There is no question that Obamacare is a complete and total failure if you believe that this was meant to provide affordable health insurance to all Americans. It has in fact done the opposite and raised the cost of health insurance making it unaffordable for many Americans. The official site for Obamacare is so screwed up that even after a couple of weeks people still cannot properly enroll in an insurance plan. We actually have the federal government requiring people to buy a product on a site that doesn’t work, and if you don’t buy the product you will be fined. This is such bull shit. In a sane world Obama would be removed from office for incompetence on just this issue alone. Of course he would have been impeached earlier for many other high crimes and offenses he has already committed during his time in office.
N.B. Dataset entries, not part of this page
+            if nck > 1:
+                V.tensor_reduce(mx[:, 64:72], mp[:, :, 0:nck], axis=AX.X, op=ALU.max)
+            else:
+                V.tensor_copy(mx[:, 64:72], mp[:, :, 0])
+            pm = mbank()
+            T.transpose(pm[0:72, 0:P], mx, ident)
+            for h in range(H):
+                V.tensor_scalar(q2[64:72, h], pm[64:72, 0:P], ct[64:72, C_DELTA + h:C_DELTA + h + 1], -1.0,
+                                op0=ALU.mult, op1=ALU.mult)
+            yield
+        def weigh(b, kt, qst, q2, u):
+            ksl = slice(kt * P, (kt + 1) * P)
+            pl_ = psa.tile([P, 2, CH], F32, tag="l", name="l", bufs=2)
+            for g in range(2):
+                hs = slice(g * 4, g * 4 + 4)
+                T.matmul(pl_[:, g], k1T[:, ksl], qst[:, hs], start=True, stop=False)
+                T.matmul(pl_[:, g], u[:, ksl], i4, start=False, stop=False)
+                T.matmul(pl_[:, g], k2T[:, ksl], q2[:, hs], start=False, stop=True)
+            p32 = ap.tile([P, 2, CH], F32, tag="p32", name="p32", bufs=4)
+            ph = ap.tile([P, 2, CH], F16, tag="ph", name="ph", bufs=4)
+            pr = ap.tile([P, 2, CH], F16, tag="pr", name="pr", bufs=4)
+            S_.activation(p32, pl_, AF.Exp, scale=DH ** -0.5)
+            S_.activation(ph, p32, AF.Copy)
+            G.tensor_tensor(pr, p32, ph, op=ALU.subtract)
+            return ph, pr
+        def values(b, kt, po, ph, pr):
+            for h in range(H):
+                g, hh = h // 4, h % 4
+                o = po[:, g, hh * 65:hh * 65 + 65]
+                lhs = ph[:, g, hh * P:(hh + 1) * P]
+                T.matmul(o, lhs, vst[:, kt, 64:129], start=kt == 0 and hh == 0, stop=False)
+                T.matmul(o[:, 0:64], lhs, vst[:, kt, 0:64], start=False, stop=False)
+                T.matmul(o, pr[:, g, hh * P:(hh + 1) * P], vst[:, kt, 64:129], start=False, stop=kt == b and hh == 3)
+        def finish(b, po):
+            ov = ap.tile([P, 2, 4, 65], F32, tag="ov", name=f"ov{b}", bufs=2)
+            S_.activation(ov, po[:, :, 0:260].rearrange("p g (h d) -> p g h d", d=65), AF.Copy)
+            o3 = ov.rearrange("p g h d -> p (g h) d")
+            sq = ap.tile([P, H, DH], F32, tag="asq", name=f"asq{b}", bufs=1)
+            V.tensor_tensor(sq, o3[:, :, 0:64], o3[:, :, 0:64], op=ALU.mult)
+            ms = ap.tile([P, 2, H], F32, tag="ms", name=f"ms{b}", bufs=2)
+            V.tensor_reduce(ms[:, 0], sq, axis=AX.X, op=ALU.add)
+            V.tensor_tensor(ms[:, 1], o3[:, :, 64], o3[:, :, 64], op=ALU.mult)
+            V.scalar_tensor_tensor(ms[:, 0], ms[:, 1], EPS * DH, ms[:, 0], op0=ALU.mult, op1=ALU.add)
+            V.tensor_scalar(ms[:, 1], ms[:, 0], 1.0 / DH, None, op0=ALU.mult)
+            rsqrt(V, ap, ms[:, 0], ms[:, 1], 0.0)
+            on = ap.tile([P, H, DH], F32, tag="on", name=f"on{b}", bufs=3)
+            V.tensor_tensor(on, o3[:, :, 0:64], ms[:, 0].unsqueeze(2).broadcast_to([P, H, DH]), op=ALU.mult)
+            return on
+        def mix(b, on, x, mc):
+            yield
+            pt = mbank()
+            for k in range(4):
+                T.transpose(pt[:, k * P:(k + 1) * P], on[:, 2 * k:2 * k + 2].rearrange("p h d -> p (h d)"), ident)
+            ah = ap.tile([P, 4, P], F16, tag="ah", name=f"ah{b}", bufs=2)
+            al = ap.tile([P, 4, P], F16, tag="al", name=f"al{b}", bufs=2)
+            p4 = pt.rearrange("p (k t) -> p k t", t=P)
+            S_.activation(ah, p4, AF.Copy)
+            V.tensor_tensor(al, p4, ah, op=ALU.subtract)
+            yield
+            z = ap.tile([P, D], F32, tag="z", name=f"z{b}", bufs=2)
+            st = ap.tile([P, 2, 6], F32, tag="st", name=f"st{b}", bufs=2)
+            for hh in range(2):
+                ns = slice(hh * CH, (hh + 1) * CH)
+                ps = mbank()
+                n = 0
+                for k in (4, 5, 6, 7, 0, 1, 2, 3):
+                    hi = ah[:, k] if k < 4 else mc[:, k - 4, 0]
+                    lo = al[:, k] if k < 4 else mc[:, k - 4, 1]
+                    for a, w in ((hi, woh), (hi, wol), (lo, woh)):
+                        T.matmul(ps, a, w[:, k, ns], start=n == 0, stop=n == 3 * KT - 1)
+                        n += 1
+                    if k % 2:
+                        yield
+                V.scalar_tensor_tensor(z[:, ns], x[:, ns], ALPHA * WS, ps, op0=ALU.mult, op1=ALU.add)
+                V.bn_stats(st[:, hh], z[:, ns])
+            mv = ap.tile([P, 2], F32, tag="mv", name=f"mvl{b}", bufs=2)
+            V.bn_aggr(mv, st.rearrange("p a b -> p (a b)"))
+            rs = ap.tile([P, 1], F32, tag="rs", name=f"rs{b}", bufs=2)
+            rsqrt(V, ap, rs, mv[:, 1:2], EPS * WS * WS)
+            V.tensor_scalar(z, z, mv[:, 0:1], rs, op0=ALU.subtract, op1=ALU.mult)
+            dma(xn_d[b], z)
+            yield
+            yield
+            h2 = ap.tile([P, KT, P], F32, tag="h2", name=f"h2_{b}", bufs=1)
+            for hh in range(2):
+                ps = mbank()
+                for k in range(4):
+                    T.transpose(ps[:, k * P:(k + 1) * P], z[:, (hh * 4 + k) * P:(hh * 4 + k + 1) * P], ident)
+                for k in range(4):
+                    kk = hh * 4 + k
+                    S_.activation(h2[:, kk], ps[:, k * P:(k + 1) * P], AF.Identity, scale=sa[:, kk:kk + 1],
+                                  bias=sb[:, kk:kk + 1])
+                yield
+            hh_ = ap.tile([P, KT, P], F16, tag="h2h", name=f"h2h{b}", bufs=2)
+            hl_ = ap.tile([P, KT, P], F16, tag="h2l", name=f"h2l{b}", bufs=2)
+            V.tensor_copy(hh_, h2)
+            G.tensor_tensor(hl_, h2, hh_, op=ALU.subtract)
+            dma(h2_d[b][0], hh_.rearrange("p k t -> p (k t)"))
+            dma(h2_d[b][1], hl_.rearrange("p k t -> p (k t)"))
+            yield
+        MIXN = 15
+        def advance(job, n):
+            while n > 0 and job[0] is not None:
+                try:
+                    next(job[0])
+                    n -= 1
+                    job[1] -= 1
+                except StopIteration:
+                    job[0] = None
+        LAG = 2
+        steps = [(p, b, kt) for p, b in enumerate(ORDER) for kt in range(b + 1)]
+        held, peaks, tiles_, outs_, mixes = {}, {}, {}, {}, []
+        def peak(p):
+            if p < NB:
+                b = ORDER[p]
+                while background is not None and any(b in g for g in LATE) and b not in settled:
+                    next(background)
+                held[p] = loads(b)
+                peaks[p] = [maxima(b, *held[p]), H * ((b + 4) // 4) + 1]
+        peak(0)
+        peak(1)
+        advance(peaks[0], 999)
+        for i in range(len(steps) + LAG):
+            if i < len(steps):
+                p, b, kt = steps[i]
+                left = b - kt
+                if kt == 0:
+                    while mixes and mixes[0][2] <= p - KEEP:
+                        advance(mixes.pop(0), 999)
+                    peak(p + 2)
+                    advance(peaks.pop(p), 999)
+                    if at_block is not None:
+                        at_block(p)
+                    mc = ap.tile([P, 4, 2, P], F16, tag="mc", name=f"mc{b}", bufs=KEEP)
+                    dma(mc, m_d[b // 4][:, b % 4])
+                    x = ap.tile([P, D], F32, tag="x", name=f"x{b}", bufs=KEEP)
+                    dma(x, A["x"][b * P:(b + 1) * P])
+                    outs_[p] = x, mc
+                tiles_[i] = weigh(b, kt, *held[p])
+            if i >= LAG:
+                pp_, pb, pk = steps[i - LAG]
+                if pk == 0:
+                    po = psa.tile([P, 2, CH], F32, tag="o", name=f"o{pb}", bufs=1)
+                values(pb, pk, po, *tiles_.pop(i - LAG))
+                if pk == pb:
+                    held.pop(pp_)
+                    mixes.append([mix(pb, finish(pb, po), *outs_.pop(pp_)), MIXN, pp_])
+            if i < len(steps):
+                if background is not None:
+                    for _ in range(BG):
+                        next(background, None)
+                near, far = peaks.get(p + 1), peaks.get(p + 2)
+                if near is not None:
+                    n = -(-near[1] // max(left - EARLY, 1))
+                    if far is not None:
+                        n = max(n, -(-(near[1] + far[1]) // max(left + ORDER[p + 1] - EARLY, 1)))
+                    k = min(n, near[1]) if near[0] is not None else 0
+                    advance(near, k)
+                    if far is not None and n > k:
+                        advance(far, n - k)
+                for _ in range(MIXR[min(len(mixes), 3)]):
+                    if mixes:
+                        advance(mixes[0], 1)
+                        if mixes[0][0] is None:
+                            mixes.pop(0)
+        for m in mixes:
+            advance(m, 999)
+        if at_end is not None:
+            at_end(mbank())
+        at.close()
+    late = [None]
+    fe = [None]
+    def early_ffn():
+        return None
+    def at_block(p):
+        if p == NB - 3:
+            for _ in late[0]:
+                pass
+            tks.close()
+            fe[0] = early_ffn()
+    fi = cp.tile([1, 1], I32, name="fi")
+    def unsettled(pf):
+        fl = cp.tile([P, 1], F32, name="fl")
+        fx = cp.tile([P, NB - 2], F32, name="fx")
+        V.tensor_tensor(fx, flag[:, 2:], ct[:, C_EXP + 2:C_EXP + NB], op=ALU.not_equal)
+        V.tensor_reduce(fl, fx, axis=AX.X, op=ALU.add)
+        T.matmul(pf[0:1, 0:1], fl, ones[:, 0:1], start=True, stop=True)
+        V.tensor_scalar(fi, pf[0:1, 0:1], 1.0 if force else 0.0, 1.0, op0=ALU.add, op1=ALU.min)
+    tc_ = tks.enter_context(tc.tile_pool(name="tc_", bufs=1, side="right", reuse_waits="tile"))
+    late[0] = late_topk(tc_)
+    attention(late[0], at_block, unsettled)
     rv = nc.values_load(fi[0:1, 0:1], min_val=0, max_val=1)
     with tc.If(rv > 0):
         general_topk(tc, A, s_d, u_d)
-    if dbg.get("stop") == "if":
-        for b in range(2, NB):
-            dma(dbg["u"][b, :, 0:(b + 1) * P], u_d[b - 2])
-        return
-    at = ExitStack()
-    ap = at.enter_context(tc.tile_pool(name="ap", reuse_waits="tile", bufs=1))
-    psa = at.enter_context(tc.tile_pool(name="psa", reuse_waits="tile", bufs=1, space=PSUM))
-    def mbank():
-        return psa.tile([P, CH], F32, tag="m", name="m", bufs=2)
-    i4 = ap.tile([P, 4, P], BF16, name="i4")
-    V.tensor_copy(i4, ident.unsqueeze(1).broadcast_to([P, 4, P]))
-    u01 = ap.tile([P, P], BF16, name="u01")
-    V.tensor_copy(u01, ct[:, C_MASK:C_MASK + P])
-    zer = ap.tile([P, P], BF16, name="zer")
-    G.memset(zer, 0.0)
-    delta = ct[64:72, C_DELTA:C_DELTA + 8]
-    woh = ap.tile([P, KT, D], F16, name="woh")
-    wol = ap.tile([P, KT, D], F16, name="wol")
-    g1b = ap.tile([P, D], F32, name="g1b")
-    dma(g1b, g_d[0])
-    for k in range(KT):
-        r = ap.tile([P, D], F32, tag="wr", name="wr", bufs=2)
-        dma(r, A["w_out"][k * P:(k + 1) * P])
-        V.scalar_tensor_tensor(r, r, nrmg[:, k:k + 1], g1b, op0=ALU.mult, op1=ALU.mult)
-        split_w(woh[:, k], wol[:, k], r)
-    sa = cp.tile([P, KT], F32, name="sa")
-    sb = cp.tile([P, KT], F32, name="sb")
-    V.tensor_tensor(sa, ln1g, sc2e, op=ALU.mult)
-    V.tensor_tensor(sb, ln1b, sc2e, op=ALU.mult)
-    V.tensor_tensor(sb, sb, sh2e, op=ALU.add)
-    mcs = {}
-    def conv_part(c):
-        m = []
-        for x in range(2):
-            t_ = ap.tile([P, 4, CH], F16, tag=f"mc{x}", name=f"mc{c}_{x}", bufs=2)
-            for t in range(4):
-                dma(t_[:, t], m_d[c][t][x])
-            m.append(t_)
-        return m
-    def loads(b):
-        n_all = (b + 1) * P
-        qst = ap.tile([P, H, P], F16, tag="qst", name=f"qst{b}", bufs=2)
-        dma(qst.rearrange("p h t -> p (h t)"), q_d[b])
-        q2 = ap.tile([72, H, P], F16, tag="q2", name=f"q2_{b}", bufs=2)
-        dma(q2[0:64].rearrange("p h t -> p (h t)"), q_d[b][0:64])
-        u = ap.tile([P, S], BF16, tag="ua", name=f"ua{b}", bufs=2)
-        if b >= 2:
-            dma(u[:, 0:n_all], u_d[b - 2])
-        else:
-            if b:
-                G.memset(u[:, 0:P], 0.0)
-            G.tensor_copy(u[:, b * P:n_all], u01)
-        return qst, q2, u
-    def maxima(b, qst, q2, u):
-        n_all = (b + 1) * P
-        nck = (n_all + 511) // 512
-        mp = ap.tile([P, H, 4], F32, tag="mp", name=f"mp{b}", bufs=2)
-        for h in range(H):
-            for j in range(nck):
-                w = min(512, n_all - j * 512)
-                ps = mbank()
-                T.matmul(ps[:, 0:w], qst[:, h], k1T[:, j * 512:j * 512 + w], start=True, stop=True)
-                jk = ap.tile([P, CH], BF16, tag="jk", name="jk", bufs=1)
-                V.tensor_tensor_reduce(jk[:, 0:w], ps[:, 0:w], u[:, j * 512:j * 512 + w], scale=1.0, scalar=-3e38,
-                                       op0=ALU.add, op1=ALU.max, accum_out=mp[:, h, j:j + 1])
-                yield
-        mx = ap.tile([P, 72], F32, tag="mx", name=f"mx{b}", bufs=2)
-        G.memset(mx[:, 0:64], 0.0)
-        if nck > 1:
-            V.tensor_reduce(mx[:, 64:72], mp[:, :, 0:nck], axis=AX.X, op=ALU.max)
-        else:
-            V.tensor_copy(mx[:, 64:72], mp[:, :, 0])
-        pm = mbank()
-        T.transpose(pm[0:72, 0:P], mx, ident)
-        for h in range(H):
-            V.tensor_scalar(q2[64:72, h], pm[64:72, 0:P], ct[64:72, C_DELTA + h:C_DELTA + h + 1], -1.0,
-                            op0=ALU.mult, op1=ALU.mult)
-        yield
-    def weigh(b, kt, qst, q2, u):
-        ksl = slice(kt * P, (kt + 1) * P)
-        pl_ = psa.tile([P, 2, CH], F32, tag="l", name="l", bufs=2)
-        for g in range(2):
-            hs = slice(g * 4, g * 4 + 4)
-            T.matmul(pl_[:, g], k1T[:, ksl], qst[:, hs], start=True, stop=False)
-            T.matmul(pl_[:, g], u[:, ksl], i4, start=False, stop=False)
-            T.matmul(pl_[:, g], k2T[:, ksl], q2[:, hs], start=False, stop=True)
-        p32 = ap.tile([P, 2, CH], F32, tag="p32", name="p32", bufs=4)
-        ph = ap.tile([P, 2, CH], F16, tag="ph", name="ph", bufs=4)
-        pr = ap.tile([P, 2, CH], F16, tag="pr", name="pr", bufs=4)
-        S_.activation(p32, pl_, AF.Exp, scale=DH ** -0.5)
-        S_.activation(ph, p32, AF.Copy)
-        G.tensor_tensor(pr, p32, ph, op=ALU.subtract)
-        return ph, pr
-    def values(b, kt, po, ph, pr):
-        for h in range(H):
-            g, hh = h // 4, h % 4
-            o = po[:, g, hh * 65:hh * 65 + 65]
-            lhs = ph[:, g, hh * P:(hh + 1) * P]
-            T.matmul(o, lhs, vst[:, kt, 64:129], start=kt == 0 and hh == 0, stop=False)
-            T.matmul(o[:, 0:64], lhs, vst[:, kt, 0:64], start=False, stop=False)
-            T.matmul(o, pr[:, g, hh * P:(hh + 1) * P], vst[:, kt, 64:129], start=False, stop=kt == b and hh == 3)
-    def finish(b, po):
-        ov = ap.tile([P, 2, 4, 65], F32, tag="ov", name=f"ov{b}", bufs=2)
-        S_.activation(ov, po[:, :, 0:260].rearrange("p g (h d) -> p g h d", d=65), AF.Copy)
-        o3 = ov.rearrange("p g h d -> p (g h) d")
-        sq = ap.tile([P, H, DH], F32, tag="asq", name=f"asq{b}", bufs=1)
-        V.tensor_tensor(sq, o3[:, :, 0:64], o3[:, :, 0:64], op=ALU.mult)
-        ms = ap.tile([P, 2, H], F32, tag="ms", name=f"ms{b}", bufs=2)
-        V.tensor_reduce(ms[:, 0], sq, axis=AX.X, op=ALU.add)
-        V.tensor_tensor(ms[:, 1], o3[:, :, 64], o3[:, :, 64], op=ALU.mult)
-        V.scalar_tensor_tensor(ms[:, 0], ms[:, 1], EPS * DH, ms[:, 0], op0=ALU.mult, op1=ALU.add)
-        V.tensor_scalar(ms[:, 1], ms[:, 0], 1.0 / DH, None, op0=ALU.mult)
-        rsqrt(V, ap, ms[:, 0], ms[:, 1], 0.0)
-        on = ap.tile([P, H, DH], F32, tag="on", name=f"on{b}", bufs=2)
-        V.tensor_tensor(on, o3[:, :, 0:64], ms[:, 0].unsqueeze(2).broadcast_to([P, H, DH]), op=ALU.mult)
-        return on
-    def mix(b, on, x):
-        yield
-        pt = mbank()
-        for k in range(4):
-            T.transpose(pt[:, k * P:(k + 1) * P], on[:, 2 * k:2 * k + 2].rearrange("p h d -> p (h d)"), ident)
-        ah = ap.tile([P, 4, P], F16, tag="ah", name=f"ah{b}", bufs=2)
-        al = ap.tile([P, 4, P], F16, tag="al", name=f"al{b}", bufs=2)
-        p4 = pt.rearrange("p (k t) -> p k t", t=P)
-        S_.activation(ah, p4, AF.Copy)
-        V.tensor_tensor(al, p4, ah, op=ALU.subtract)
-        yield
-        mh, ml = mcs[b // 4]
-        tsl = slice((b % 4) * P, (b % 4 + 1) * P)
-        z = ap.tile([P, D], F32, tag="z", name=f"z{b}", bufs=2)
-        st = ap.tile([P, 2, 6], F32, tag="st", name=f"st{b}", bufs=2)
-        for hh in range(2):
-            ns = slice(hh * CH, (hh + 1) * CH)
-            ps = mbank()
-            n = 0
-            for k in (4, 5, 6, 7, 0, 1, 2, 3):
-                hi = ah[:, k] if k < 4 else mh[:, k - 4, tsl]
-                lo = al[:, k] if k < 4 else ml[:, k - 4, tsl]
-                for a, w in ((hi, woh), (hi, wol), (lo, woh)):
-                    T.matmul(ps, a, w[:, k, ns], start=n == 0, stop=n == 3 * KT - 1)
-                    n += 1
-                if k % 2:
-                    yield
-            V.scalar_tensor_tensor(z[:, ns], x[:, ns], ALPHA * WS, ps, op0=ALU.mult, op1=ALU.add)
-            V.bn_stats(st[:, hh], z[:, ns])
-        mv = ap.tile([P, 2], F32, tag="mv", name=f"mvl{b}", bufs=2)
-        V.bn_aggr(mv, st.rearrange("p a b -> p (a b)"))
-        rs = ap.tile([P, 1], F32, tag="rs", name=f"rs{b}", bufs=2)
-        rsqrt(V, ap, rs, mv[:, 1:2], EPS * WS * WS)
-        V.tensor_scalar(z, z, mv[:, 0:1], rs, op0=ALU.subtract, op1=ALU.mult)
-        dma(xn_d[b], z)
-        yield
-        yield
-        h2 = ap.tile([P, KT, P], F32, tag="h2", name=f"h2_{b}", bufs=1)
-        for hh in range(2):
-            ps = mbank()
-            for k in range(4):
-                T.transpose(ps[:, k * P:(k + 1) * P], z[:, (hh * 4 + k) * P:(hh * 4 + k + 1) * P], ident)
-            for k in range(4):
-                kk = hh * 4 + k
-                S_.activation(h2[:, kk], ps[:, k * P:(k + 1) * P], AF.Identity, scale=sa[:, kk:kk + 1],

None the less, this failure is so ridiculously obvious that we have to consider this to be part of a larger agenda to intentionally destroy America’s healthcare system so the government can take it over. Only time will tell, but what is really sad is that there are still people who are defending and promoting Obamacare. Why on earth would anybody continue to do this? It is undeniable that these people have to be mentally ill and should seek treatment immediately. It is too bad that Obamacare will probably prevent them from getting this treatment so for the time being these people should be avoided at all costs. After all, those who use this type of thought process and avoid using common sense and logic to form opinions are extremely dangerous to themselves and others.